Xiangxue Pharmaceutical
- Founded: 2001
- Dissolved: 2005
- Ground: Hong Kong or Guangzhou (both no fixed location)
- Sponsor: Xiangxue Pharmaceutical
- League: Hong Kong First Division
- 2004–05: 9th

= Xiangxue Pharmaceutical (football) =

Xiangxue Pharmaceutical was the name of several teams from mainland China that played in Hong Kong First Division League; they were all sponsored by Xiangxue Pharmaceutical.
==History==
In 2001–02 season, Guangdong Mingfeng, a youth football club from Zhaoqing, entered the Hong Kong First Division League. It was replaced by the reserve team of Guangzhou F.C. in 2002–03 season, which was also sponsored by Xiangxue Pharmaceutical since January 2002, as Guangzhou Xiangxue.
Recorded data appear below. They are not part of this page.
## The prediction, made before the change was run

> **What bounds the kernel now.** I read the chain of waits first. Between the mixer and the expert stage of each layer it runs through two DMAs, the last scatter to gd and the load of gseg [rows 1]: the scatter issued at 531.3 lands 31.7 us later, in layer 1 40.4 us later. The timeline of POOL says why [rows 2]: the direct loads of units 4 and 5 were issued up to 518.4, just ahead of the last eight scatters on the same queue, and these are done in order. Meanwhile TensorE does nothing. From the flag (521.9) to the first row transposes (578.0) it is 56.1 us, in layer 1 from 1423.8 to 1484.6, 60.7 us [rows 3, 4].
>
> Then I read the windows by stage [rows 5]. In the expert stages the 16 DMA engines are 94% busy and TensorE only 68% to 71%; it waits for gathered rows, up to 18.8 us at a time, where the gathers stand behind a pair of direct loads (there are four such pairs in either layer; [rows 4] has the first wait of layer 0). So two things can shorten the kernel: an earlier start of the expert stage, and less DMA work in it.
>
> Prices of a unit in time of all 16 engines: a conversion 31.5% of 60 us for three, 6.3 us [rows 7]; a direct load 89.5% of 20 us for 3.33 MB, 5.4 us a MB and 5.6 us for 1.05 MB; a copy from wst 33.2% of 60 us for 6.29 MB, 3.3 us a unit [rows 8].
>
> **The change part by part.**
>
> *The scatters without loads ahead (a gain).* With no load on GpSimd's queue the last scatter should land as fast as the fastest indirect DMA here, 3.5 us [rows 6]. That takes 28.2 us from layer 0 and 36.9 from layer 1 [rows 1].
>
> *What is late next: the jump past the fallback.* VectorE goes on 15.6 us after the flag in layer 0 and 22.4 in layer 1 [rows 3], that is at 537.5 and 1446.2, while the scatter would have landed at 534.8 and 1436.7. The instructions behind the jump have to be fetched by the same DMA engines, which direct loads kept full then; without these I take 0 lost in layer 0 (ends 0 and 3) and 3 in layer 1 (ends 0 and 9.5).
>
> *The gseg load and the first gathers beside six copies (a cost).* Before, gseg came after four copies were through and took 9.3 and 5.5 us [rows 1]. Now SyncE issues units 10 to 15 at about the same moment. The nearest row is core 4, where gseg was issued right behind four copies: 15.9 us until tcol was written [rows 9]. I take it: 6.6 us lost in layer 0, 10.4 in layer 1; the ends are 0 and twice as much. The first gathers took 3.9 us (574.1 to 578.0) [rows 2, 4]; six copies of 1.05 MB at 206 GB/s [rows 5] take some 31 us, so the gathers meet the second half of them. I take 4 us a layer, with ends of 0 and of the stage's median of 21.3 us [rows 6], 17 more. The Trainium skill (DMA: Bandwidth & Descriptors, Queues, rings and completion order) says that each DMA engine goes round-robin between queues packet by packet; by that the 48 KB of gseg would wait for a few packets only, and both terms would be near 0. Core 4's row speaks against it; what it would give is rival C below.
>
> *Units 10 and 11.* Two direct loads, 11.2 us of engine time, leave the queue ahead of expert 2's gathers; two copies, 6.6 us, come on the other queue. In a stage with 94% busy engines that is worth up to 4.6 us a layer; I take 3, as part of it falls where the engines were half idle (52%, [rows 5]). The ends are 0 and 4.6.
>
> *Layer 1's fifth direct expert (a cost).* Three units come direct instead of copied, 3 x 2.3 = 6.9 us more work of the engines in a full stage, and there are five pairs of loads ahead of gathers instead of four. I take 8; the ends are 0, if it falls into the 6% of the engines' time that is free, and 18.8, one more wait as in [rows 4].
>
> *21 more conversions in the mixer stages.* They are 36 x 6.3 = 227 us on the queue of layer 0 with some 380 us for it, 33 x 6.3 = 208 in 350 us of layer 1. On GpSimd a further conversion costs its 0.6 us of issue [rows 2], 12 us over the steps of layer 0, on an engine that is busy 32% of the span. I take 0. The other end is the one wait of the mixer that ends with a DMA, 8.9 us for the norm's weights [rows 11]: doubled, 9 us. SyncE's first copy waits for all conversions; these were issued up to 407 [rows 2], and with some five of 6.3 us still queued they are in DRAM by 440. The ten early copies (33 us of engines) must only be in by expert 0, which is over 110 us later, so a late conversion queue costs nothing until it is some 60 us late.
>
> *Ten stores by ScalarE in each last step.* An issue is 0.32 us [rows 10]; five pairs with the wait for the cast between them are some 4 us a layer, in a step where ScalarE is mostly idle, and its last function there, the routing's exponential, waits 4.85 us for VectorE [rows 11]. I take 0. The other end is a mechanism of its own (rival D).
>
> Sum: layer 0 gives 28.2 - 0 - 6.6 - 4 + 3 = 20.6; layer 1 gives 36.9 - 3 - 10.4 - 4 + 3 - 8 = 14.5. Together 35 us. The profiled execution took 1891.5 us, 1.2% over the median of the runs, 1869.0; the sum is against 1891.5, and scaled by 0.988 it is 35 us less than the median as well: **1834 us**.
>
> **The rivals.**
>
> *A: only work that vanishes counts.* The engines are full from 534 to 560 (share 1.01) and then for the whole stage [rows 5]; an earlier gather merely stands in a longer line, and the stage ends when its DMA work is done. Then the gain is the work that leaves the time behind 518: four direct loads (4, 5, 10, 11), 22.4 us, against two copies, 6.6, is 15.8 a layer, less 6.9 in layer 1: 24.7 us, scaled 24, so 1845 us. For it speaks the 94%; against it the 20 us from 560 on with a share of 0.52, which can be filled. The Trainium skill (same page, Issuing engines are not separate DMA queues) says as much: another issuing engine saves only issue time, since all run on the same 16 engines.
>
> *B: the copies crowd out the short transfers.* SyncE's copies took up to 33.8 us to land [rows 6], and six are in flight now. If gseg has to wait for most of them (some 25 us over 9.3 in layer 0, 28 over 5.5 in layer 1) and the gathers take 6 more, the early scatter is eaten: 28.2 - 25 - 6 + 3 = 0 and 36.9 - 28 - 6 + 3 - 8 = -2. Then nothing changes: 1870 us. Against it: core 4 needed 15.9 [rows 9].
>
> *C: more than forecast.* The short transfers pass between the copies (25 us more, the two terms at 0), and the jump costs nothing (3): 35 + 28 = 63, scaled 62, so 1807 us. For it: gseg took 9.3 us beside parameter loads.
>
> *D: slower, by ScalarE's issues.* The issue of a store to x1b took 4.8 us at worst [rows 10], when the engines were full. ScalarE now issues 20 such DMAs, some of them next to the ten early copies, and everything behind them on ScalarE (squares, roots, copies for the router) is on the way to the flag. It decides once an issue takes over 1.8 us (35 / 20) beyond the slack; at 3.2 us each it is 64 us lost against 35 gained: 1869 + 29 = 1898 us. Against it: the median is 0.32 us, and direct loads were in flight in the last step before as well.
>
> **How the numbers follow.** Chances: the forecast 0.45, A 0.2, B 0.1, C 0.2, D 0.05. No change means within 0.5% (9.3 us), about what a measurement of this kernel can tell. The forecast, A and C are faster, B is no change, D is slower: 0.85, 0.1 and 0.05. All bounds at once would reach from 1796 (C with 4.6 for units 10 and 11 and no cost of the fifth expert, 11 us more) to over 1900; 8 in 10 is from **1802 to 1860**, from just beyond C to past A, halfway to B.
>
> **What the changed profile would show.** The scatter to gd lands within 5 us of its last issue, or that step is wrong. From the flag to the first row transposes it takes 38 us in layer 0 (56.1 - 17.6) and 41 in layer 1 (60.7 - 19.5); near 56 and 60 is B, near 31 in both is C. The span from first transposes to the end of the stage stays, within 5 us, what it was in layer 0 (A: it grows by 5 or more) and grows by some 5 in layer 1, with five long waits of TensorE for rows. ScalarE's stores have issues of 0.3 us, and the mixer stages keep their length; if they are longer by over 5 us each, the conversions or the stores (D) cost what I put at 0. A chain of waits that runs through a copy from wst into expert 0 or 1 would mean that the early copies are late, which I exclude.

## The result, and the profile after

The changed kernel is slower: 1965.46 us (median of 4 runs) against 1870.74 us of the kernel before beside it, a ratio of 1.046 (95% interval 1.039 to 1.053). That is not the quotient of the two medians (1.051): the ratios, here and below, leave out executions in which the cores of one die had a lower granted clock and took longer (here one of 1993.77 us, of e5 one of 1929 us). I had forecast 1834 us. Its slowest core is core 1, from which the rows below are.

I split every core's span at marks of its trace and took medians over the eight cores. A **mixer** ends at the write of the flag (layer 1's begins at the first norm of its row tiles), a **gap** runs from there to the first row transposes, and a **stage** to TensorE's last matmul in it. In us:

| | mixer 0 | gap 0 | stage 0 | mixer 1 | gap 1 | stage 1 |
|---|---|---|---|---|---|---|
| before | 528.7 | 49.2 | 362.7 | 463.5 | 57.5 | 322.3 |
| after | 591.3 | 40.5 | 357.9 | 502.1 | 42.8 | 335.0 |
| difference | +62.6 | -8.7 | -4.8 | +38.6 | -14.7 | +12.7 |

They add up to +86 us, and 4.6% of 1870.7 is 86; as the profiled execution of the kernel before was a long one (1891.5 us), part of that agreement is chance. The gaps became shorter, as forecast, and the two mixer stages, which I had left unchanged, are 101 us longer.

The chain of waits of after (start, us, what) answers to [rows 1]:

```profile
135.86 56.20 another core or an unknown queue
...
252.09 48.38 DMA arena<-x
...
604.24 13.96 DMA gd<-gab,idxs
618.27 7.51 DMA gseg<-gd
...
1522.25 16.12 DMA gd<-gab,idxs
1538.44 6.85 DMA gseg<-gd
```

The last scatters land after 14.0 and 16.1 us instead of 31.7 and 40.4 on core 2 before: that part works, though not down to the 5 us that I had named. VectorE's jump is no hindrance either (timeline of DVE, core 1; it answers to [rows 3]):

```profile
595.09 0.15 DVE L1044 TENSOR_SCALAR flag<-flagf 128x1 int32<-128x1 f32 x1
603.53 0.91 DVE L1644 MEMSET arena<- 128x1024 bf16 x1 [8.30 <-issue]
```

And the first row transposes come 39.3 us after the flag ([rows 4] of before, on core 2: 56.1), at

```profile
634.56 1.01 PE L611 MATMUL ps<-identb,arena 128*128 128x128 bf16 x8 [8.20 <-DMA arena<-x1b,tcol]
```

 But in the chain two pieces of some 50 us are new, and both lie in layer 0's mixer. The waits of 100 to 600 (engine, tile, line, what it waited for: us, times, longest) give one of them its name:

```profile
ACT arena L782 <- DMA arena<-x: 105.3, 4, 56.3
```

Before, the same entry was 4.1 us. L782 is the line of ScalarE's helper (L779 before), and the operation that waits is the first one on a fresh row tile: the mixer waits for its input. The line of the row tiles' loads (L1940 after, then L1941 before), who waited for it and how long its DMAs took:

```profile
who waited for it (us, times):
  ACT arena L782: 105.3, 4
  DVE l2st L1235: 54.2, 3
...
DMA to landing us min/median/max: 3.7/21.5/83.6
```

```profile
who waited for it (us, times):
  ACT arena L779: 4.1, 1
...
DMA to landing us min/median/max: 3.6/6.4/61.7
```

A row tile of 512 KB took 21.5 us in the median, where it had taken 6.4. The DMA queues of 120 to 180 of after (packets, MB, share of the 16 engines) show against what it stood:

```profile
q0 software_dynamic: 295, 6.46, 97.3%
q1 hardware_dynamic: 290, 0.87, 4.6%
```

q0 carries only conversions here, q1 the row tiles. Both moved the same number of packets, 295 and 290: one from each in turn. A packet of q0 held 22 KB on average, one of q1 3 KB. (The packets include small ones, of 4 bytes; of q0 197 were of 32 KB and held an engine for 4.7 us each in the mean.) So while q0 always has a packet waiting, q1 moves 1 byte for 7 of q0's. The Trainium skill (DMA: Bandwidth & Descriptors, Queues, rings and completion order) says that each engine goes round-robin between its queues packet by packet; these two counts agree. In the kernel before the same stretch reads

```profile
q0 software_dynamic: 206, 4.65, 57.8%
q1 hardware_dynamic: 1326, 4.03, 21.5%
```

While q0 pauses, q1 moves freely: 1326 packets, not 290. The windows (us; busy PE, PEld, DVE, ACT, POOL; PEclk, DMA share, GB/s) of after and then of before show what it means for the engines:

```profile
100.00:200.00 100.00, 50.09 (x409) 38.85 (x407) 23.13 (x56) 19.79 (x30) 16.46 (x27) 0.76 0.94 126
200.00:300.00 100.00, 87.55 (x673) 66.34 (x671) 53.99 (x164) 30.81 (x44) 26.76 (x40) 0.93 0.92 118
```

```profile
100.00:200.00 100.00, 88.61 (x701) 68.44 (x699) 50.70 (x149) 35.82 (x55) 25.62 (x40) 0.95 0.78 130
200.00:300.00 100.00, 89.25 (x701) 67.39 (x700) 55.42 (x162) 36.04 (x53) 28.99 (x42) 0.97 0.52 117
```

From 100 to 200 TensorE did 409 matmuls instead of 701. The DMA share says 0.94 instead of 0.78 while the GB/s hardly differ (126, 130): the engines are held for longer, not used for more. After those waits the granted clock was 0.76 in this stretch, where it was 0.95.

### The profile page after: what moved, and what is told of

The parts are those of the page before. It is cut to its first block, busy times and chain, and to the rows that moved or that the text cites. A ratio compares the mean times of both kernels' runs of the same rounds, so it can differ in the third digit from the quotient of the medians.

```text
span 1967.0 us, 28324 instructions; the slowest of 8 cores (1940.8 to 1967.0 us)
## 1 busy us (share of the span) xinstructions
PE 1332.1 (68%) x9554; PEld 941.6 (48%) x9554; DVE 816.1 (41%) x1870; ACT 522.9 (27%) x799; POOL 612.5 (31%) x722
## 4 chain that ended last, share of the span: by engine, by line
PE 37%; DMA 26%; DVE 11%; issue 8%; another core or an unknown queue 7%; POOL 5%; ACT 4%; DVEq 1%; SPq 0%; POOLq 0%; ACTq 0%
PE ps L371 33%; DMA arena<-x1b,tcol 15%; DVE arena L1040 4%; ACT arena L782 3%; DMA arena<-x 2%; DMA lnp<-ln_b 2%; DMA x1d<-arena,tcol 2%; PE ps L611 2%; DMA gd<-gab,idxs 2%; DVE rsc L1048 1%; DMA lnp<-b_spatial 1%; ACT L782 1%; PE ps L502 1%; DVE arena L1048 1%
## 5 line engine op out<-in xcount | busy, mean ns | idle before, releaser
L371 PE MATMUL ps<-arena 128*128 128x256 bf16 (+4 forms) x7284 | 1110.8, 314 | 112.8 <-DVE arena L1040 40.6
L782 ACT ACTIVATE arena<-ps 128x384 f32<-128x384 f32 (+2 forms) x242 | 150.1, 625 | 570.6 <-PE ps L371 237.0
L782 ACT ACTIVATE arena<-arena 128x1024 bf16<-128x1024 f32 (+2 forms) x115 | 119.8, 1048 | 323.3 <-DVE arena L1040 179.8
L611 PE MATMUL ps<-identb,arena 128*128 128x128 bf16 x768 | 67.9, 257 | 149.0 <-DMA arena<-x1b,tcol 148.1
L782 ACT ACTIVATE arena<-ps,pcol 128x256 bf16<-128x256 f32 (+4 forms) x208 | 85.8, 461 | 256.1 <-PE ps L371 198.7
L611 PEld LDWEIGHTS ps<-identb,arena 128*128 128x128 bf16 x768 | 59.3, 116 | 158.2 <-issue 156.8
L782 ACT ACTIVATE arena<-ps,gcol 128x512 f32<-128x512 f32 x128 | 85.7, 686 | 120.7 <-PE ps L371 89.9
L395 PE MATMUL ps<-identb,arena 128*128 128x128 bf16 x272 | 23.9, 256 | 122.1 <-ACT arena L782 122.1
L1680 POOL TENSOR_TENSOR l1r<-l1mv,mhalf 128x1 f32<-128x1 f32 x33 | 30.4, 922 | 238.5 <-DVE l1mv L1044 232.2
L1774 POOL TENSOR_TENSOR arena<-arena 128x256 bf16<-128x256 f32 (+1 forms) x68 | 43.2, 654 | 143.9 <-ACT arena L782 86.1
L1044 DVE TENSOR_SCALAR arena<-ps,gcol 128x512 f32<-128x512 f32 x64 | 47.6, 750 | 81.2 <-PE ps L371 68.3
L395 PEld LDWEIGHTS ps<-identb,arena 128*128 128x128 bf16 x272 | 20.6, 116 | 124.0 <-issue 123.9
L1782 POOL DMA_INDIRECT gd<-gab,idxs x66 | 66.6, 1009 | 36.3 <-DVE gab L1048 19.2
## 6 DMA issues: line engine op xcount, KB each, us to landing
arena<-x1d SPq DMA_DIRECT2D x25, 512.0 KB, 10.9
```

It became the name for the reserve team of another Chinese football club Hunan Shoking that was intended to play in 2004–05 Hong Kong First Division League. After the team withdrew at the start of season, "Hong Kong 10", a youth team that was organized by the Hong Kong Football Association, as well as other football club, lent several youth players to Xiangxue Pharmaceutical in order to make the team to finish 2004–05 season.

===Post-defunct===
After the season, Xiangxue Pharmaceutical sponsored Hong Kong football club Sun Hei SC, and then returned to sponsor the reserve team of Shenzhen F.C. to play in Hong Kong in 2008–09 season as Xiangxue Eisiti.